Le délai prévu pour la mise aux voix d’une question sur un bulletin de vote est officiellement de 190 jours, comptés à partir de la date de l’avis d’intention de soumettre une question à l’électorat. Un conseil peut demander à bénéficier d’un délai plus long pour étudier la question dont la mise aux voix est envisagée.
- 190 jours avant le jour du scrutin, dimanche 7 mai : dernier jour auquel la municipalité peut émettre un avis d’une réunion publique relative à l’adoption d’un règlement municipal visant la soumission d’une question à l’électorat. Une copie de l’avis doit être envoyée au ministre des Affaires municipales et du Logement. L’avis devrait contenir une explication objective, en langage clair, des conséquences possibles d’un résultat affirmatif ou négatif, notamment sur le plan financier. Il devrait aussi expliquer comment interjeter appel du libellé de la question.
- 180 jours, mercredi 17 mai : dernier jour pour l’adoption du règlement municipal visant la soumission d’une question à l’électorat. Il faut qu’il soit possible de répondre à la question par « oui » et par « non ».
- 165 jours, jeudi 1er juin : date limite de remise par le ou la secrétaire d’un avis au public et au ministre de l’adoption d’un règlement municipal visant la soumission d’une question.
- 145 jours, mercredi 21 juin : dernier jour pour porter le libellé de la question en appel devant le directeur général des élections de la province de l’Ontario. L’appel doit être déposé auprès de la secrétaire ou du secrétaire de la municipalité.
- 130 jours, jeudi 6 juillet : date limite de transmission de l’appel au directeur général des élections par le ou la secrétaire.
- 73 jours, vendredi 1er septembre : date limite de soumission d’une question par le ministre, un conseil local ou une municipalité de palier supérieur, de même que pour la présentation d’une pétition au conseil relative à la fluoration.
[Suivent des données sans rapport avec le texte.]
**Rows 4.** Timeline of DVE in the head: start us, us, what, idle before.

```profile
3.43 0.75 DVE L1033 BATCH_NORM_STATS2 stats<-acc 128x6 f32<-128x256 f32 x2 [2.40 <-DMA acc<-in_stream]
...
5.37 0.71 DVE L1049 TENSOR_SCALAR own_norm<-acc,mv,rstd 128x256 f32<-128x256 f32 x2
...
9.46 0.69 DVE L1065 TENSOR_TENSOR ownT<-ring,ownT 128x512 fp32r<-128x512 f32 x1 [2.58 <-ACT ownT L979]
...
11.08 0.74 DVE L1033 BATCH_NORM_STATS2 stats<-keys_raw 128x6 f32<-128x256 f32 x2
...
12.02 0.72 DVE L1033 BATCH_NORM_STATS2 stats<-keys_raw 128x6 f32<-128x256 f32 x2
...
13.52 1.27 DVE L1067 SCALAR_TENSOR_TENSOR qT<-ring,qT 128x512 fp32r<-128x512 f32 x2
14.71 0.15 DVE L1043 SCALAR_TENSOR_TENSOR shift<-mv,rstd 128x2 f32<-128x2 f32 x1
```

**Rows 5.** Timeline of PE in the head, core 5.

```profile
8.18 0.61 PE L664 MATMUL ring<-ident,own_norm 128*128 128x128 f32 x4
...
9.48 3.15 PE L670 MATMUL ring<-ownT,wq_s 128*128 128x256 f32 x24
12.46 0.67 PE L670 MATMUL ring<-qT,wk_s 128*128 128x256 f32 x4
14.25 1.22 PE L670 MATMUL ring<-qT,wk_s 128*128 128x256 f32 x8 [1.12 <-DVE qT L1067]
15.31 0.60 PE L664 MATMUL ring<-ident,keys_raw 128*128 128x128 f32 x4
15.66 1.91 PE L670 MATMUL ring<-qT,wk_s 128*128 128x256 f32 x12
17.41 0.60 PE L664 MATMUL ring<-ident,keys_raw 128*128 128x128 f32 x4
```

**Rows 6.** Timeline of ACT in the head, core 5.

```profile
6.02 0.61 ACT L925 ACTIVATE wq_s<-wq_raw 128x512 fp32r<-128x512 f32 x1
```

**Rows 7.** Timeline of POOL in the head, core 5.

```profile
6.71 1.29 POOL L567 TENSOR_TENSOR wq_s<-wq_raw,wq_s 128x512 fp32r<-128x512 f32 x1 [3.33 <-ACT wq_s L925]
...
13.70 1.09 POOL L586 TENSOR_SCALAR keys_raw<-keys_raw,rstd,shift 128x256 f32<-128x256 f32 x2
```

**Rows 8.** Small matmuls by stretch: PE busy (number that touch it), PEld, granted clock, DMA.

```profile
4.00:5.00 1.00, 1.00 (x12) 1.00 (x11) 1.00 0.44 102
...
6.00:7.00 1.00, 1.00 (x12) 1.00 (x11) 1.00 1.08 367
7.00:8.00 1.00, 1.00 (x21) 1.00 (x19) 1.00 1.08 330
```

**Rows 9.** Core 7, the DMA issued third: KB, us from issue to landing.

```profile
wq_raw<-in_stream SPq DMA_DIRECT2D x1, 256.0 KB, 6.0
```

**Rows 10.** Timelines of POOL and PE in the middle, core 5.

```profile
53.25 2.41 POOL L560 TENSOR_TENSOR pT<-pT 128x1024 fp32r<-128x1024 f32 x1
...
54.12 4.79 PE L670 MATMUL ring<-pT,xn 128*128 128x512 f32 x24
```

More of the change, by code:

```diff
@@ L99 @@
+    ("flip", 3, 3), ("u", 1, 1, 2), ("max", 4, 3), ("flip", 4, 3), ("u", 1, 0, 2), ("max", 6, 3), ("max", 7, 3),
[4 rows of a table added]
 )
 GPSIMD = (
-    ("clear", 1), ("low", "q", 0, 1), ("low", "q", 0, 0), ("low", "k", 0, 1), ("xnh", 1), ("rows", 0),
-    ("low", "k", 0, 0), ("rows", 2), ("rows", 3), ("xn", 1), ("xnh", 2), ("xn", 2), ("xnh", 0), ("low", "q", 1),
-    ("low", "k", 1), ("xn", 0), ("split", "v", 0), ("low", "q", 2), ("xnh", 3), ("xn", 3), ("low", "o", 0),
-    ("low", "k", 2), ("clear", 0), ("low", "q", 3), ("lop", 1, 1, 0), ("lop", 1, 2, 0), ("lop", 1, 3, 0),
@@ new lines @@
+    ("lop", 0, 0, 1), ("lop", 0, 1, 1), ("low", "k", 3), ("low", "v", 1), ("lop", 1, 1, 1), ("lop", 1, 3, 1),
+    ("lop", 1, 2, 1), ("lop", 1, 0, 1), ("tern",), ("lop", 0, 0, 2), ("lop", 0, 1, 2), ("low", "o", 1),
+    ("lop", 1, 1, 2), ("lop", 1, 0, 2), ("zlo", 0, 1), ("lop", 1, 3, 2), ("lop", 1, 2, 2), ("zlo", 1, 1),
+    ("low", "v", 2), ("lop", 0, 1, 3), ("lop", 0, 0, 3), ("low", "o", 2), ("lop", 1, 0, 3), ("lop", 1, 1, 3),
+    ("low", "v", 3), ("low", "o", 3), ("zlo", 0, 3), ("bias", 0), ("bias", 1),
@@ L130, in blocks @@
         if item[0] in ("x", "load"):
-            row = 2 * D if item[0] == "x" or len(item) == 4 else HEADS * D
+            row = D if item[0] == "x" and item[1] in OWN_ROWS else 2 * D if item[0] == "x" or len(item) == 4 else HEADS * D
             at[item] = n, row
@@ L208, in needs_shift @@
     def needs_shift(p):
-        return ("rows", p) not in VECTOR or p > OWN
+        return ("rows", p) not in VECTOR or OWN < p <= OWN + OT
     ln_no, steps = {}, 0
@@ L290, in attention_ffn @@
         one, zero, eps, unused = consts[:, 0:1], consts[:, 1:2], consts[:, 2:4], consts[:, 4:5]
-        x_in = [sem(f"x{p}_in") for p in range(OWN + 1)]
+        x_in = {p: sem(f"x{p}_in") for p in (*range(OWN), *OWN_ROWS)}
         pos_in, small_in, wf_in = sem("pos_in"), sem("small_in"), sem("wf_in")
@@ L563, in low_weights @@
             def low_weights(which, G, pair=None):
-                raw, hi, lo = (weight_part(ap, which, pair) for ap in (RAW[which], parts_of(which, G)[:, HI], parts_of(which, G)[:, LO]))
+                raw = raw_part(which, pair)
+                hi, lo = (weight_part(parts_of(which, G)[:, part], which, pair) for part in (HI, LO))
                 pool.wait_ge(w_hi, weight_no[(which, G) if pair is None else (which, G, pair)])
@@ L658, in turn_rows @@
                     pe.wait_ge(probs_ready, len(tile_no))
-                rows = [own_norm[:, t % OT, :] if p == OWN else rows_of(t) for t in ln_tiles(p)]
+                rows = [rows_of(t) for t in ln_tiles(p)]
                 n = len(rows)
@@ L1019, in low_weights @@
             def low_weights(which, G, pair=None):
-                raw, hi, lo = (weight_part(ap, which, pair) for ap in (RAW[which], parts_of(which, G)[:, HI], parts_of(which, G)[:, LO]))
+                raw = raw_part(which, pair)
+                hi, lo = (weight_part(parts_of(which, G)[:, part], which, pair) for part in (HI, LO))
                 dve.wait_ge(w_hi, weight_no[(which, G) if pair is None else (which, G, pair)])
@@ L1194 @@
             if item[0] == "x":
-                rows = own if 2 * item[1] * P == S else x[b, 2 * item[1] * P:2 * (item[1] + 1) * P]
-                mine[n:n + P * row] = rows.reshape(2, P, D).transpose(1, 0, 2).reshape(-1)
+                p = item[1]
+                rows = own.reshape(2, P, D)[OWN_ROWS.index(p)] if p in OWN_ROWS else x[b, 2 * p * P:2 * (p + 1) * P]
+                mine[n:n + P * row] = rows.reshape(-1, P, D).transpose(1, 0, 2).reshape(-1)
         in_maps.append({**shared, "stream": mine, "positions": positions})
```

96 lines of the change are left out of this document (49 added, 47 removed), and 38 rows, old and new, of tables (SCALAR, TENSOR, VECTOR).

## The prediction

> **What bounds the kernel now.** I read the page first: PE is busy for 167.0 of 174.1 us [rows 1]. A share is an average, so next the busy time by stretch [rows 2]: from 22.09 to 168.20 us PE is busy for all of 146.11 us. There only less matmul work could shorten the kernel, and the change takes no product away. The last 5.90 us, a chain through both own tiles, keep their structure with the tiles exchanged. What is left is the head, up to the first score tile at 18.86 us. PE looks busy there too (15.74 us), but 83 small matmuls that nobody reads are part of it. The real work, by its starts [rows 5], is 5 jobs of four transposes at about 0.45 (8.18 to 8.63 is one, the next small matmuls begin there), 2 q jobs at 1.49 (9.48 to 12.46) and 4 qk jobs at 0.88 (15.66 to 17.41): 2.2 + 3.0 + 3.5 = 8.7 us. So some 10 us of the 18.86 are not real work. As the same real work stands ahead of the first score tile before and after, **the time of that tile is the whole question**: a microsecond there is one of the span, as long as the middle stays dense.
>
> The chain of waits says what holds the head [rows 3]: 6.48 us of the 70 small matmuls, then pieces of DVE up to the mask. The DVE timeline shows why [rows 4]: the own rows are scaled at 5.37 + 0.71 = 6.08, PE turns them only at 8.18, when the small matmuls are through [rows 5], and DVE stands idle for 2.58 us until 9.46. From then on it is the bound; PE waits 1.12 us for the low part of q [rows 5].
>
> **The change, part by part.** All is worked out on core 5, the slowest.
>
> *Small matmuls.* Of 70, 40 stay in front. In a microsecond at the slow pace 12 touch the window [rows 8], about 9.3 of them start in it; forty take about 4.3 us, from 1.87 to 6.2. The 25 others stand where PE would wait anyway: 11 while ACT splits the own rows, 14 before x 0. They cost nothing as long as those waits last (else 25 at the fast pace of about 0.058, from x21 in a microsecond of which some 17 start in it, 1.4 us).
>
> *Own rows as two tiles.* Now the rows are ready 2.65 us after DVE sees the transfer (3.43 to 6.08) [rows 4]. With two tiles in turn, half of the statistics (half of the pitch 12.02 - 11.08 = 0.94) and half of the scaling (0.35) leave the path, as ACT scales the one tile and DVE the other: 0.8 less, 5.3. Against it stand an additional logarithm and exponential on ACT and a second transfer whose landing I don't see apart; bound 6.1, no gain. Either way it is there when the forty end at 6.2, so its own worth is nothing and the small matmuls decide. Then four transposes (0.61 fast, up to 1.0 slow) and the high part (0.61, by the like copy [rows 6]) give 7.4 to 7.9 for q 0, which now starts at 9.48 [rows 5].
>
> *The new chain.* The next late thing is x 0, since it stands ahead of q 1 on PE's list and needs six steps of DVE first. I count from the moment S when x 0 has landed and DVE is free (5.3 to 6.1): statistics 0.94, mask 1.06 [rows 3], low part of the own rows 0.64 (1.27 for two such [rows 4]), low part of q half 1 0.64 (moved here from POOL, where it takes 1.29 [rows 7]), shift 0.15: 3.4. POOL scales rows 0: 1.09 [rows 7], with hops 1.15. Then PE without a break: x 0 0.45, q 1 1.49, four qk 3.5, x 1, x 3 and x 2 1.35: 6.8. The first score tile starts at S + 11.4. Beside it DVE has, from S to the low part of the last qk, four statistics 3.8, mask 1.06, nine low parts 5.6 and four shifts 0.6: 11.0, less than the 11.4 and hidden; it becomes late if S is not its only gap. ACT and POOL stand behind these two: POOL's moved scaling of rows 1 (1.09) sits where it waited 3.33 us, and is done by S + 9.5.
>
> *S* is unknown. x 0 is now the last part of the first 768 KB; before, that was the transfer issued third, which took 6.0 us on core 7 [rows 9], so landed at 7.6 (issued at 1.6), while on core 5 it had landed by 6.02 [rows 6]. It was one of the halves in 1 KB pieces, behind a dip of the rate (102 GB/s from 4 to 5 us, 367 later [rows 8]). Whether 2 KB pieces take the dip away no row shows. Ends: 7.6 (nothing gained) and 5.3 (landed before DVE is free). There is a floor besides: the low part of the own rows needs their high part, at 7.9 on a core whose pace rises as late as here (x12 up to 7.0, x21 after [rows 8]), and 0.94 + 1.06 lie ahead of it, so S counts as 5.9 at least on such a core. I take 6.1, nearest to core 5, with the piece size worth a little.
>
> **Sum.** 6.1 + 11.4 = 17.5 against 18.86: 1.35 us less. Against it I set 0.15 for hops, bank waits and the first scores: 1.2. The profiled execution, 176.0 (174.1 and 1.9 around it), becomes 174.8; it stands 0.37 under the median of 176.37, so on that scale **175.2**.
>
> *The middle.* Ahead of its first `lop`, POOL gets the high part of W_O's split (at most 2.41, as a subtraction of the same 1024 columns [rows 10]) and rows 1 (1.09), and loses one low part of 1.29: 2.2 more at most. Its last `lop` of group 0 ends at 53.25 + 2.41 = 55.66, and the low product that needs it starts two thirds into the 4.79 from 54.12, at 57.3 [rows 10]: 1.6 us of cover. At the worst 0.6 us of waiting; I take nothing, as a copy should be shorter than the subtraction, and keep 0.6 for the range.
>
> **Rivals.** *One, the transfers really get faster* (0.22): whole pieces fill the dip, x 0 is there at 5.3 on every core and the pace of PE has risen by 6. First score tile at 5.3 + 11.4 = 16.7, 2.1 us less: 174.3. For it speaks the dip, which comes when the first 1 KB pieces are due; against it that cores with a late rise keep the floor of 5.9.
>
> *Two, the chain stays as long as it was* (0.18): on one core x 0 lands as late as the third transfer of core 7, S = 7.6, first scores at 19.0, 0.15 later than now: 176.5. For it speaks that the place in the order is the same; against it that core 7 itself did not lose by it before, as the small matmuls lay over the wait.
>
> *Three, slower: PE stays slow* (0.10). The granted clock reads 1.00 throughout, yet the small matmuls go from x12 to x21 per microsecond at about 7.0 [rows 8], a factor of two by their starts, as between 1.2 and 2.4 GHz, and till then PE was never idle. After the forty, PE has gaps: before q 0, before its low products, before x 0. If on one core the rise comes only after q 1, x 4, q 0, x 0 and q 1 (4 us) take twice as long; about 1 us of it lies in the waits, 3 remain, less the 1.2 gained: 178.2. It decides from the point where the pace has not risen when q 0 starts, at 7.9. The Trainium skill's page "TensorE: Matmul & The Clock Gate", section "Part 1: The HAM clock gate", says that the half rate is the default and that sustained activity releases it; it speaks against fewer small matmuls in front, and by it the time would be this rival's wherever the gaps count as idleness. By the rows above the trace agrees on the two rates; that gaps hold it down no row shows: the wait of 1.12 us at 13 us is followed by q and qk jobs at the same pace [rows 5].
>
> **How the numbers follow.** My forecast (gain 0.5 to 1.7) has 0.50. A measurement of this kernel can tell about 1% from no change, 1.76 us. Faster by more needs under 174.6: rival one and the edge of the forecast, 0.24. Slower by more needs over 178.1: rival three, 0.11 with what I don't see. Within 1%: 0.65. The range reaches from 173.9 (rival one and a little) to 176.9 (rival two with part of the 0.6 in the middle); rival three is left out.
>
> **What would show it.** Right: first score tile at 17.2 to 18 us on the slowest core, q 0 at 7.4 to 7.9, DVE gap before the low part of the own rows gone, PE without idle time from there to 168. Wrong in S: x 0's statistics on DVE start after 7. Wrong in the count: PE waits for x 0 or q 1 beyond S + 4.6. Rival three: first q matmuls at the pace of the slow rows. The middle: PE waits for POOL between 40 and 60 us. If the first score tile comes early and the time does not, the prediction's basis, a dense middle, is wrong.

- 70 jours, lundi 4 septembre : date limite pour la décision du directeur général des élections au sujet du libellé de la question.
- 45 jours, vendredi 29 septembre : date limite de retrait d’une question inscrite sur un bulletin de vote en vue de sa mise aux voix.
- Lundi 13 novembre : jour du scrutin.
- + 14 jours, lundi 27 novembre : premier jour auquel les résultats de la question peuvent être mis en œuvre, en cas de résultats affirmatifs qui lient la municipalité.
- + 182 jours, lundi 13 mai 2007 : dernier jour auquel les résultats de la question peuvent être mis en œuvre, en cas de résultats affirmatifs qui lient la municipalité.
Foire aux questions
Est-il possible de soumettre une question à l’électorat à l’initiative du public?
Non, la soumission de questions à l’électorat ne peut se faire qu’à l’initiative d’un conseil municipal, d’un conseil scolaire, d’un conseil local ou du ministre.
Une municipalité peut-elle soumettre une question sans être liée par ses résultats?
Non, les résultats d’une question risquent toujours de lier la municipalité : ils ne la lient toutefois pas si le taux de participation à l’élection est inférieur à 50 pour 100.
Les règles sont-elles les mêmes pour les questions qui émanent d’un conseil scolaire, d’un conseil local ou du ministre que pour les questions qui émanent d’un conseil municipal?
Les règles applicables aux conseils municipaux, aux conseils locaux et aux conseils scolaires sont les mêmes, sauf que les conseils scolaires et les conseils locaux agissent par voie de résolution, tandis que les municipalités agissent par voie de règlement municipal. Il y a deux différences importantes selon qu’une question émane d’un conseil municipal ou du ministre : d’une part, une question soumise par le ministre ne lie pas la municipalité, quel que soit le taux de participation à l’élection, et d’autre part, les personnes morales, les syndicats et les particuliers ne sont pas tenus de s’inscrire s’ils veulent engager des dépenses pour faire campagne en faveur d’une réponse affirmative ou négative à une question soumise par le ministre.